Operação Lume foi aberta a pedido da Procuradoria-Geral da República e por ordem do ministro Alexandre de Moraes do Supremo Tribunal Federal; entre os alvos estão o deputado Daniel Silveira, o blogueiro Allan dos Santos, o empresário Luís Felipe Belmonte e o publicitário Sérgio Lima, ligados ao Aliança pelo Brasil, além de youtubers bolsonaristas

Pepita Ortega, Fausto Macedo e Thiago Faria

16 de junho de 2020 | 08h02

PF faz buscas na casa do blogueiro Allan do Santos no âmbito do inquérito sobre atos antidemocráticos. Foto: Dida Sampaio/Estadão

A Polícia Federal deflagrou na manhã desta terça, 16, a Operação Lume, para cumprir 21 mandados de busca e apreensão em cinco Estados e no Distrito Federal no âmbito do inquérito sobre a organização e o financiamento de atos antidemocráticos. Entre os alvos da ação estão o deputado federal bolsonarista Daniel Silveira (PSL-RJ) , o blogueiro Allan dos Santos, o empresário e advogado Luís Felipe Belmonte, principal operador político do Aliança pelo Brasil, o publicitário Sérgio Lima, marqueteiro do partido que o presidente Jair Bolsonaro tenta criar, e o investidor Otavio Fakhoury, financiador do site Crítica Nacional. A ofensiva mira ainda youtubers bolsonaristas.

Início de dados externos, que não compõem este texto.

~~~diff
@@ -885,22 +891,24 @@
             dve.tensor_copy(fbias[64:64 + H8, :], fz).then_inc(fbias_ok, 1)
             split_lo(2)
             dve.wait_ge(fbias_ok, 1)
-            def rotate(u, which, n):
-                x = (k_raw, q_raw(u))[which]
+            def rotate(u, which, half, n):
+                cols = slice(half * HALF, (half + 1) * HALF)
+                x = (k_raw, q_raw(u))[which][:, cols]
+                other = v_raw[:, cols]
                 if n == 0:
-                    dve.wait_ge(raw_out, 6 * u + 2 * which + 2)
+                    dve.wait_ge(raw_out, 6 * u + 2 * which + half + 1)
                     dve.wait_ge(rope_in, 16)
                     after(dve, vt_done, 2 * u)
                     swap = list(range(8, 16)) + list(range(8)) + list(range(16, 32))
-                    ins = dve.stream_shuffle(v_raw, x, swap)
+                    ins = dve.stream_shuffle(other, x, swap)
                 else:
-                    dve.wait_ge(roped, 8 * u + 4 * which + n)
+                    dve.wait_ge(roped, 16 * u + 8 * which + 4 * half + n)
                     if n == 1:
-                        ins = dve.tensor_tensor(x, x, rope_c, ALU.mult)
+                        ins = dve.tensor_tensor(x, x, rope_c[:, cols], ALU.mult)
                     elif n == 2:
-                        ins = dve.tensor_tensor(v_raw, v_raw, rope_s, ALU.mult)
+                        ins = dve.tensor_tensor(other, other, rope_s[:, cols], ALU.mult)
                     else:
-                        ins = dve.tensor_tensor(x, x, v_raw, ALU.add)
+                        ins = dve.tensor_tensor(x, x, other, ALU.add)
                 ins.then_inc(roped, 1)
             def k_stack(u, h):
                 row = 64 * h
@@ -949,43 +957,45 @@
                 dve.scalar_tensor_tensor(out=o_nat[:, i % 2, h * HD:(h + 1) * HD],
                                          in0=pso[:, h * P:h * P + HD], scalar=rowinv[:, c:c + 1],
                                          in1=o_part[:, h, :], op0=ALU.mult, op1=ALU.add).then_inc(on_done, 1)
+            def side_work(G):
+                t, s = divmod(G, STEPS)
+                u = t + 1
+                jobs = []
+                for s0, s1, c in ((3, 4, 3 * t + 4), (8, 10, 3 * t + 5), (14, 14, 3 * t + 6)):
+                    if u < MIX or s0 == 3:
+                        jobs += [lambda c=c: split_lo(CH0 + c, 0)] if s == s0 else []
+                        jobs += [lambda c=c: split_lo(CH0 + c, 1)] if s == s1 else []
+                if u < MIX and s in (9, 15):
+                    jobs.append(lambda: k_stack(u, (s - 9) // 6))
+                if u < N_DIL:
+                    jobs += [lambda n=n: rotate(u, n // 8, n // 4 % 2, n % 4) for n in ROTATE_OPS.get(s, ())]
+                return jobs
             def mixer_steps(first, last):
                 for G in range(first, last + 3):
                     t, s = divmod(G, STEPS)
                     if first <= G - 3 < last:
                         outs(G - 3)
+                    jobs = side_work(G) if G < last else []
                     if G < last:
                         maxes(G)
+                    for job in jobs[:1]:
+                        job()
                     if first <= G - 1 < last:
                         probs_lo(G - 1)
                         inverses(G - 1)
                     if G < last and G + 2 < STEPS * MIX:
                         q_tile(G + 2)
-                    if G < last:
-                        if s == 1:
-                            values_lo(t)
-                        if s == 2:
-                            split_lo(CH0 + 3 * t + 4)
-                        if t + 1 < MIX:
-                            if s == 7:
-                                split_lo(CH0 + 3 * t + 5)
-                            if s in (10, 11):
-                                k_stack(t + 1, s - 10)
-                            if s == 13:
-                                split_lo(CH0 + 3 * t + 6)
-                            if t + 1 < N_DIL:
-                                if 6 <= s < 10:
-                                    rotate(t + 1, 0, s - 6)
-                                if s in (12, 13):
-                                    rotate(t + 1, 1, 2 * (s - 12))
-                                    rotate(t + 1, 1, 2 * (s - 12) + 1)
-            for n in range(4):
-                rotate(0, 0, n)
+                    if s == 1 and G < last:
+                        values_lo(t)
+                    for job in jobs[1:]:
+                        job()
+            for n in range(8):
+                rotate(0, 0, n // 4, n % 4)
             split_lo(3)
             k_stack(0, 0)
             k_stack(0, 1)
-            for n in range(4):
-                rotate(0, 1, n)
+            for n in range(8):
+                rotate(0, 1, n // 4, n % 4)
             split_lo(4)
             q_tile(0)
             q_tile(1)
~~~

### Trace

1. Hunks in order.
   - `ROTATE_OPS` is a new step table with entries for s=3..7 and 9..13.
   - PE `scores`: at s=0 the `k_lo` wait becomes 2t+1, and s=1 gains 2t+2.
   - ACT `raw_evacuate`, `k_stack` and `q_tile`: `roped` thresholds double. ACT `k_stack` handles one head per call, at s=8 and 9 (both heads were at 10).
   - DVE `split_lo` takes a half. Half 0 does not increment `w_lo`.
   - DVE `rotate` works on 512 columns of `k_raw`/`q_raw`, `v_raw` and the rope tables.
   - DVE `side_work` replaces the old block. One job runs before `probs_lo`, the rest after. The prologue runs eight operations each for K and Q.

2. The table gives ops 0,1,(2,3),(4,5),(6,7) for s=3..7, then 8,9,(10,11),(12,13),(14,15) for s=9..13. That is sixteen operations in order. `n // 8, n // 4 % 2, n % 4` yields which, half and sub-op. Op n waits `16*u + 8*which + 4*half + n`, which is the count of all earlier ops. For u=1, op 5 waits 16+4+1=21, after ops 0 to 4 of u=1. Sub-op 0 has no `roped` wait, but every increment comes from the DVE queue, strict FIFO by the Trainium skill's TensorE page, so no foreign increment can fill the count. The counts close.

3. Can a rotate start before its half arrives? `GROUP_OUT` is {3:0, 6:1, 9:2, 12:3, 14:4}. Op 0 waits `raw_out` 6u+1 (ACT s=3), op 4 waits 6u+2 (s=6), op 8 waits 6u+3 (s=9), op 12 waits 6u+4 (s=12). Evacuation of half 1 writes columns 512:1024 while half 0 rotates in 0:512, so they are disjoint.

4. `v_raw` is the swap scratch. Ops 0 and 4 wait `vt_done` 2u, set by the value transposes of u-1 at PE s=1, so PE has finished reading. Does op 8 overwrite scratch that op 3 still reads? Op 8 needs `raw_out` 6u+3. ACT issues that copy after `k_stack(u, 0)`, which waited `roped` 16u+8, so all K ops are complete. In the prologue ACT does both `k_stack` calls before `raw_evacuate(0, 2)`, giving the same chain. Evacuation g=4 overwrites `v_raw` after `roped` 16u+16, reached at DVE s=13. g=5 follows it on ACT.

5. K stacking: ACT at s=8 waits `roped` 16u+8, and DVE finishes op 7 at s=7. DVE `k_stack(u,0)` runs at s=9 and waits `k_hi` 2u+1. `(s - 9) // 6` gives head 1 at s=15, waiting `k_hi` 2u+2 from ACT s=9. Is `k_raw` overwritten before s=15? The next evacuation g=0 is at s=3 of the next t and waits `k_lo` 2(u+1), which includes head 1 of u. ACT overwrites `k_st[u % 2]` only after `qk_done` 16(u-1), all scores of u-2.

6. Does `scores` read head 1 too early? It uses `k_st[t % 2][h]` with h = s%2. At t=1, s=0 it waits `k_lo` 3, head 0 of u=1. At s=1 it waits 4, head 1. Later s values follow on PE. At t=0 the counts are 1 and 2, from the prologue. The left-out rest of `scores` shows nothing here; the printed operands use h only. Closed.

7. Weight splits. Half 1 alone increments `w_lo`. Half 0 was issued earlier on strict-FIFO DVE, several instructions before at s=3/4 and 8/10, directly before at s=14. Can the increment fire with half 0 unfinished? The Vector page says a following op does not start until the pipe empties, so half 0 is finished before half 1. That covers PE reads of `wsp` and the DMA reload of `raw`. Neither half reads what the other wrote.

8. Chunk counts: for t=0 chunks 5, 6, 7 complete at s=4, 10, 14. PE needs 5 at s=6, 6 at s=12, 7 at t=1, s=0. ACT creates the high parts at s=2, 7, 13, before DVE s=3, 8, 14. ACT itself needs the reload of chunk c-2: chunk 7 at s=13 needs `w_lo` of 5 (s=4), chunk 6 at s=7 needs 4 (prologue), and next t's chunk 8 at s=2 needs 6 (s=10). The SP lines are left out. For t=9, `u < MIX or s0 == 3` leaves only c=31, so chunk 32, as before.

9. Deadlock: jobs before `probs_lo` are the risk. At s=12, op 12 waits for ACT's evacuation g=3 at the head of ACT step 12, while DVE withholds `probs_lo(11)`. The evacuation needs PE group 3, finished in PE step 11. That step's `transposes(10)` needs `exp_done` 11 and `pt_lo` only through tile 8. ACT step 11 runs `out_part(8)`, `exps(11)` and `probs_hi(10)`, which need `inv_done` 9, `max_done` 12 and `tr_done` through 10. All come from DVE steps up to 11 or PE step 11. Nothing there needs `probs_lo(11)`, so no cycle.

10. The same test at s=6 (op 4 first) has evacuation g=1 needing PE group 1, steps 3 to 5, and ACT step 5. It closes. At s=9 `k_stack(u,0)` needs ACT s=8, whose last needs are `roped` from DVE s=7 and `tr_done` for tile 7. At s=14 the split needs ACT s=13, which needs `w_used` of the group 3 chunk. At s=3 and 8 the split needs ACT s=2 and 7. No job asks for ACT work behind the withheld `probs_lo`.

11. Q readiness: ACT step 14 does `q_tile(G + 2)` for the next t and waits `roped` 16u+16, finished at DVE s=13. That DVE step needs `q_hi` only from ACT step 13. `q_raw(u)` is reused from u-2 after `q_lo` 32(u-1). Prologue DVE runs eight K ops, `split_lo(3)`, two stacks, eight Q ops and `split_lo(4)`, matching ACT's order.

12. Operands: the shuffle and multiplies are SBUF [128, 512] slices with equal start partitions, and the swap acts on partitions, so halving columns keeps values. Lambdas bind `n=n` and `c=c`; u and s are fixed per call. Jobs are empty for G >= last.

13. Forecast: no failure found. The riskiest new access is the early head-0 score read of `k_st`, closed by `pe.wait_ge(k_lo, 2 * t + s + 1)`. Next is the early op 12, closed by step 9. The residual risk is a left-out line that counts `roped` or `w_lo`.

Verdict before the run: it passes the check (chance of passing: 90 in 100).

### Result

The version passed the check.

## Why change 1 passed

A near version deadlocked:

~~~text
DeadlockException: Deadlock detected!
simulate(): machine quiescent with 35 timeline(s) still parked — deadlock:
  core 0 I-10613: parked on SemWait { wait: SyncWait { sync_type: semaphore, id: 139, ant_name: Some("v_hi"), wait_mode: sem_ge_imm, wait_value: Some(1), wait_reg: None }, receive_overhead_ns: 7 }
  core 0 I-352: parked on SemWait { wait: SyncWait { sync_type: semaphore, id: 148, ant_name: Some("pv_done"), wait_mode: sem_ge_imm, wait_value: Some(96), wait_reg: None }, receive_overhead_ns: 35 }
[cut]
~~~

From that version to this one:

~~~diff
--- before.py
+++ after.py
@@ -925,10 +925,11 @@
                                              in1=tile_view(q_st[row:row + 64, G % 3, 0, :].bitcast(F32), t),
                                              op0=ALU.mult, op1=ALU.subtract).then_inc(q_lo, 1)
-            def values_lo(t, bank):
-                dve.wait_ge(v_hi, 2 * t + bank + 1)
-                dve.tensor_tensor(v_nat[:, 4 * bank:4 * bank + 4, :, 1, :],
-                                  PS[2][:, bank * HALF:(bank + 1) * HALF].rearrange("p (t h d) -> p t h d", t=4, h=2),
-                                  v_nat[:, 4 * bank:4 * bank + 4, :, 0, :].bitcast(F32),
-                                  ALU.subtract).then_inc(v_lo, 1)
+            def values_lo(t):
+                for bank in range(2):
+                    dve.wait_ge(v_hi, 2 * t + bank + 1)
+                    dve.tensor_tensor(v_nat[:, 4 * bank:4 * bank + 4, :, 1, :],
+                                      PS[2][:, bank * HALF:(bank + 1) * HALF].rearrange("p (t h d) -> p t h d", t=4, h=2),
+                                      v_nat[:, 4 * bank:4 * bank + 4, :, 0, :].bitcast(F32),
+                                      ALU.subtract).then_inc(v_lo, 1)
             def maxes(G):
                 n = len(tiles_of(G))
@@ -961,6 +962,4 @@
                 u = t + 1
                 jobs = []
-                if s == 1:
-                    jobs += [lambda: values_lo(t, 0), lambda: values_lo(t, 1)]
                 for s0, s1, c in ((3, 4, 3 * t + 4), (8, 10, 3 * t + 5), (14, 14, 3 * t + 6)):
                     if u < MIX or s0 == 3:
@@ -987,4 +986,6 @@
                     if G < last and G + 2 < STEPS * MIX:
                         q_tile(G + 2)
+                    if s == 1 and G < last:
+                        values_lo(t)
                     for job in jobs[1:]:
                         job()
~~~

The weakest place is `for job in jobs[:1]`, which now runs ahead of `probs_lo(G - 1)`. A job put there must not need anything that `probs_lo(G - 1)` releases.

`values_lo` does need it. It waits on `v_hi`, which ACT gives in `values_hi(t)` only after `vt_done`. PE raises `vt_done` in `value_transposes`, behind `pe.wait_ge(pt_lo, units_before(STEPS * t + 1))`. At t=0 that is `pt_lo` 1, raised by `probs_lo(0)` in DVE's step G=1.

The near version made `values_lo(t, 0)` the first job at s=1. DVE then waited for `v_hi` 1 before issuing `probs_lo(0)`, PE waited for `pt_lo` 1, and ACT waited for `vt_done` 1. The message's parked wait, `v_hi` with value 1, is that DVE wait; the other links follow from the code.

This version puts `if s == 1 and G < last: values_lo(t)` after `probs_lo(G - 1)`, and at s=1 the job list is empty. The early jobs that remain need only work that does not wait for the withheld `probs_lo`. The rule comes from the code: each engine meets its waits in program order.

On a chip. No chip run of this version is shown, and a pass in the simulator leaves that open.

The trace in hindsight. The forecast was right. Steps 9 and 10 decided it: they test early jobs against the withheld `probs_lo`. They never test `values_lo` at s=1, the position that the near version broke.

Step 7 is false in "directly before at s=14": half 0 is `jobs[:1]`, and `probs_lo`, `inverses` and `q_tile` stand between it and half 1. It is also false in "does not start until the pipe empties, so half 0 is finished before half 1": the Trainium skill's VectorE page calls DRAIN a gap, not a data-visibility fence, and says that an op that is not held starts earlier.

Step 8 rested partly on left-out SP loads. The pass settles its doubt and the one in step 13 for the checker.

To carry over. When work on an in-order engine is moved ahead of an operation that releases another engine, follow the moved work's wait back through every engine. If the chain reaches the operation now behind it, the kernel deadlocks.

As diligências foram solicitadas pela Procuradoria-Geral da República e autorizadas pelo ministro Alexandre de Moraes do Supremo Tribunal Federal, que Inclui também decretou a quebra do sigilo bancário dos investigados. As ordens são cumpridas em endereços residenciais e comerciais de São Paulo, Rio de Janeiro, Minas Gerais, Maranhão, Santa Catarina e no Distrito Federal. No caso de Daniel Silveira, a PF fez buscas em endereço ligado ao parlamentar em Petrópolis e também no gabinete do parlamentar na Câmara dos Deputados.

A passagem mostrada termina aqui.